THE TASK
Exactly how many lines in the entries contain "pairs"? Give that number alone.

DATA PROVIDED
::::::::::

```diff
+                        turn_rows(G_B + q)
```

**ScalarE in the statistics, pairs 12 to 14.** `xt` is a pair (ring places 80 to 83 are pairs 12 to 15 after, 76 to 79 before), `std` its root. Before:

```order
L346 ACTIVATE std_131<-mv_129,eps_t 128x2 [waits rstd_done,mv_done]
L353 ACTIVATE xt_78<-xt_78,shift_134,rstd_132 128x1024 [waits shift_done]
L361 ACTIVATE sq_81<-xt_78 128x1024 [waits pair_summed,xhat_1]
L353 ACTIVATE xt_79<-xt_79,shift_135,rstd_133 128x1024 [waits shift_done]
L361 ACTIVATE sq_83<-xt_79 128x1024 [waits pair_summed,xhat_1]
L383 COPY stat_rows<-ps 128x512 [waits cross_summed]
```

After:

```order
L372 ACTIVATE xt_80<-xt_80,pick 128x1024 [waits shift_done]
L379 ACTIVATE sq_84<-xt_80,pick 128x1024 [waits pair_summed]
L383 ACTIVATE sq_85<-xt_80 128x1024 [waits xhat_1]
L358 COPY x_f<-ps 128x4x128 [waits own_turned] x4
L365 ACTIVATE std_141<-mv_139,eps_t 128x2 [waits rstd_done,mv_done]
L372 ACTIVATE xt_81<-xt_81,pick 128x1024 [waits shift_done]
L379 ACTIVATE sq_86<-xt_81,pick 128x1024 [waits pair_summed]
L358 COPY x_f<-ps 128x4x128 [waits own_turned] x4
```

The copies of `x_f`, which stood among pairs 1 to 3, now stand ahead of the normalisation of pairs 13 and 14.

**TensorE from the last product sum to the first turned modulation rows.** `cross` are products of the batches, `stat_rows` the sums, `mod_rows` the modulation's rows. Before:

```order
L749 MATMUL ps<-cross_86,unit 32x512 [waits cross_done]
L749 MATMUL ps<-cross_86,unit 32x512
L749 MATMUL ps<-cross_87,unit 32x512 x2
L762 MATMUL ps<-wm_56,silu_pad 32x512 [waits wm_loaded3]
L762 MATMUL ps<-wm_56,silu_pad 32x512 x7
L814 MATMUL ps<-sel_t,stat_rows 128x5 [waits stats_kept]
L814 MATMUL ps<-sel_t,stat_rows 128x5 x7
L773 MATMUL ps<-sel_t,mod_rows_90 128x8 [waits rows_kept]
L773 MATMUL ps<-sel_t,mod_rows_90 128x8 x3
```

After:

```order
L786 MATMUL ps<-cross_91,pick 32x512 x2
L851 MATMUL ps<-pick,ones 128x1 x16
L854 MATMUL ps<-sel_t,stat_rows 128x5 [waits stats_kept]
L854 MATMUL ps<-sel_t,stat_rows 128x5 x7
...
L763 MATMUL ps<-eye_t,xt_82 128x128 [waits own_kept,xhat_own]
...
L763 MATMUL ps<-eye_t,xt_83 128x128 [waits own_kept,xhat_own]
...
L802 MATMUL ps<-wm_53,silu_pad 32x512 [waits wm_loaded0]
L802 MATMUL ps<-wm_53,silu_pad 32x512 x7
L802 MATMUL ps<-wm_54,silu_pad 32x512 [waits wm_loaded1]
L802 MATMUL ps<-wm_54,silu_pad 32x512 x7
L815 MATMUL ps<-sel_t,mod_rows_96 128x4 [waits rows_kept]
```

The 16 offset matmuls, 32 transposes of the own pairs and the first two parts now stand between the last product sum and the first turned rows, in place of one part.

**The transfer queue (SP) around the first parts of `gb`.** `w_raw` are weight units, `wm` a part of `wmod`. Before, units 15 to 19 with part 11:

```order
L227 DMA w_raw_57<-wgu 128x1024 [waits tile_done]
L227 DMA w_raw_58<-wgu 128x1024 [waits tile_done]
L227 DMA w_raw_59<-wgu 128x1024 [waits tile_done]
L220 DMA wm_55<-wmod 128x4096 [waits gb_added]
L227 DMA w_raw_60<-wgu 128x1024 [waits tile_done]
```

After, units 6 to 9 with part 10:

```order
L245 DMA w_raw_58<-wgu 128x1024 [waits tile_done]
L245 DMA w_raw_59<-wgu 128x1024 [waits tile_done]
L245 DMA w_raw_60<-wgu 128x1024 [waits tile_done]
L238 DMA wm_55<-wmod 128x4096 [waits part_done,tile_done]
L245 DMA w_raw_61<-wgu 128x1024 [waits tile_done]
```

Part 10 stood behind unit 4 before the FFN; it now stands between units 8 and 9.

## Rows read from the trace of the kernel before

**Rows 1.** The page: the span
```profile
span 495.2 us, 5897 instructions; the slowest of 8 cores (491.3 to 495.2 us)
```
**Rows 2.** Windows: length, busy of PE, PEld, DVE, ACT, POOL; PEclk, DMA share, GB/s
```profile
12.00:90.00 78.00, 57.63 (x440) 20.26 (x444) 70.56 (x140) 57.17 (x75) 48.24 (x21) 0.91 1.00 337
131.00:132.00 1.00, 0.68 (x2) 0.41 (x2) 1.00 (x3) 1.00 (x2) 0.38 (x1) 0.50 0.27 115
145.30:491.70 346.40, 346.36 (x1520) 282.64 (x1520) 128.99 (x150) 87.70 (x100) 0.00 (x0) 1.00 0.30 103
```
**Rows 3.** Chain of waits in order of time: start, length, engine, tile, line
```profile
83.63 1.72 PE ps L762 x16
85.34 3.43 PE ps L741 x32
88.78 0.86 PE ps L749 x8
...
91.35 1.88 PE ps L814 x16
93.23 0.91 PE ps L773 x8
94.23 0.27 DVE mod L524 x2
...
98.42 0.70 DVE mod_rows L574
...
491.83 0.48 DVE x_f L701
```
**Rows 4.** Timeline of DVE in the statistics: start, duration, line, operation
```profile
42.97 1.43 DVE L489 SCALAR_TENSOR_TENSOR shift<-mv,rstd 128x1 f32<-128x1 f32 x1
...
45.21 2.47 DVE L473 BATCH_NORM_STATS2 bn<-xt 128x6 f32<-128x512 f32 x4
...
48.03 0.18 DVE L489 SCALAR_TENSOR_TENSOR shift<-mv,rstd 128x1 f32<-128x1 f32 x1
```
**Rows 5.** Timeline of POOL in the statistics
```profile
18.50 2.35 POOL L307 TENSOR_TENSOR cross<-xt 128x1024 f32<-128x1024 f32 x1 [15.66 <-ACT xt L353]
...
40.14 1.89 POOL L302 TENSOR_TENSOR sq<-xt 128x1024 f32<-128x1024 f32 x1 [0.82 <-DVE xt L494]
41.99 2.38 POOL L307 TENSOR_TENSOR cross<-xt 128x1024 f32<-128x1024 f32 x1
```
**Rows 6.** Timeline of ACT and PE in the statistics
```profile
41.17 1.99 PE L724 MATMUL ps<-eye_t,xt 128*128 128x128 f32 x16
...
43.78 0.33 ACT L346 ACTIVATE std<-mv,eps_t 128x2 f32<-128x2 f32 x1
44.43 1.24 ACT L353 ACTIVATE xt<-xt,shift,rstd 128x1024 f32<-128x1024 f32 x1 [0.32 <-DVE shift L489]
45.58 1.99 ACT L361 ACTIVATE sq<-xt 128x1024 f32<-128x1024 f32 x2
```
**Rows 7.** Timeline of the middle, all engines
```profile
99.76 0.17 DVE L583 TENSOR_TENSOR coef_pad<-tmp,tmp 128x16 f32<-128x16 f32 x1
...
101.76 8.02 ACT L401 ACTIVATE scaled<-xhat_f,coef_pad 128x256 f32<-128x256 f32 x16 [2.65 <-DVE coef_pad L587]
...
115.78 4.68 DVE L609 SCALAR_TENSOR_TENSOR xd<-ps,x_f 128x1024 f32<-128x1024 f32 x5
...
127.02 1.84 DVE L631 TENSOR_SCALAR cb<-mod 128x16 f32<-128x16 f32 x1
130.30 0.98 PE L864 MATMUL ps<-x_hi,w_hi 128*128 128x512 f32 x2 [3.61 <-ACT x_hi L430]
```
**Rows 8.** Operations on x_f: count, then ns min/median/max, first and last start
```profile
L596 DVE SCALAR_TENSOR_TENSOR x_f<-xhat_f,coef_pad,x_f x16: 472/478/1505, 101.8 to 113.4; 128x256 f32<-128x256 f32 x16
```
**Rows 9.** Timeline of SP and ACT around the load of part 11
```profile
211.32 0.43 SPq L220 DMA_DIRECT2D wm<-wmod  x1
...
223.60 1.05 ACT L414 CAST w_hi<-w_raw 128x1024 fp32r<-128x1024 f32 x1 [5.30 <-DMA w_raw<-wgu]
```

::::::::::

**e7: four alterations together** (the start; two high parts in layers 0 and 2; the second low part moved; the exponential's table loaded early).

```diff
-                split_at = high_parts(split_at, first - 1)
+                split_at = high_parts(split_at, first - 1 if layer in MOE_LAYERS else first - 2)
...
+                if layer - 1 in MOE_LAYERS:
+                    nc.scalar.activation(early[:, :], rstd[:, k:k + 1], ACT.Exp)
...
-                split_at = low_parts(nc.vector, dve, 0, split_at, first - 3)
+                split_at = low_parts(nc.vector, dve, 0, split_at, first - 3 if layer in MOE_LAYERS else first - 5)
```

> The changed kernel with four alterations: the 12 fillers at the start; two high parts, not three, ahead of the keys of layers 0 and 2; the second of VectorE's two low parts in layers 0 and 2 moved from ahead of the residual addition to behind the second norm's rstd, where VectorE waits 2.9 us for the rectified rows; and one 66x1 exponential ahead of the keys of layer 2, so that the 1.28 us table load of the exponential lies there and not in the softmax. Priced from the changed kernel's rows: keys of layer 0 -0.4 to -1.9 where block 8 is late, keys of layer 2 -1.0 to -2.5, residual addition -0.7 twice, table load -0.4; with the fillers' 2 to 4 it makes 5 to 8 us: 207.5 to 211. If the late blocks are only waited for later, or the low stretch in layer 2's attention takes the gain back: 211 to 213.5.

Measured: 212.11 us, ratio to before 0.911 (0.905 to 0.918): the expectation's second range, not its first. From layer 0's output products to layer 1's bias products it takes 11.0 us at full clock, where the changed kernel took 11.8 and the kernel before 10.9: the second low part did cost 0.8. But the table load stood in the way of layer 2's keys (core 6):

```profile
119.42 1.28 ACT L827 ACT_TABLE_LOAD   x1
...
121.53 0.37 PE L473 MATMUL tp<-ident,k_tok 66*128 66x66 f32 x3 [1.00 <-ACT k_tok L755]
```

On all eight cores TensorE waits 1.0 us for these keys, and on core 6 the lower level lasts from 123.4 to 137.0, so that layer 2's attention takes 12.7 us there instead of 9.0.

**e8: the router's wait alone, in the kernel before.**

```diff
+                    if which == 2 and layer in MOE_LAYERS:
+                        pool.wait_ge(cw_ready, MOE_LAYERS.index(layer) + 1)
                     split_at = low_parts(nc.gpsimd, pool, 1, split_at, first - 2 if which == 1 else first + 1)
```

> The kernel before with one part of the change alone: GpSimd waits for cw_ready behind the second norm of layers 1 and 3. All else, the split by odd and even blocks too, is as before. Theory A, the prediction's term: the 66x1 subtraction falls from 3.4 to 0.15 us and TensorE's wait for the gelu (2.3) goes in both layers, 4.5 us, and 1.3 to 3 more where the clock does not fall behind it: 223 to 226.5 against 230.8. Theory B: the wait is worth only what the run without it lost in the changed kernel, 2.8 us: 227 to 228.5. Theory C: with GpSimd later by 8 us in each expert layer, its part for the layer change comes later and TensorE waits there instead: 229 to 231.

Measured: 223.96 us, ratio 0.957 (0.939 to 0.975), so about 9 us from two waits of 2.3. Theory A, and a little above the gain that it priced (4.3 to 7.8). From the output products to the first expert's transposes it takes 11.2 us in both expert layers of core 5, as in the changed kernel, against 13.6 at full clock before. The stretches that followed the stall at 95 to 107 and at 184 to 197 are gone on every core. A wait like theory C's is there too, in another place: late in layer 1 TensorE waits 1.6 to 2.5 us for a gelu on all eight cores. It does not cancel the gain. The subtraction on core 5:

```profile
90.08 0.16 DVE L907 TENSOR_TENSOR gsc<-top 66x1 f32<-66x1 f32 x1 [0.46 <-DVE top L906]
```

::::::::::

COMPLETED EXERCISE
3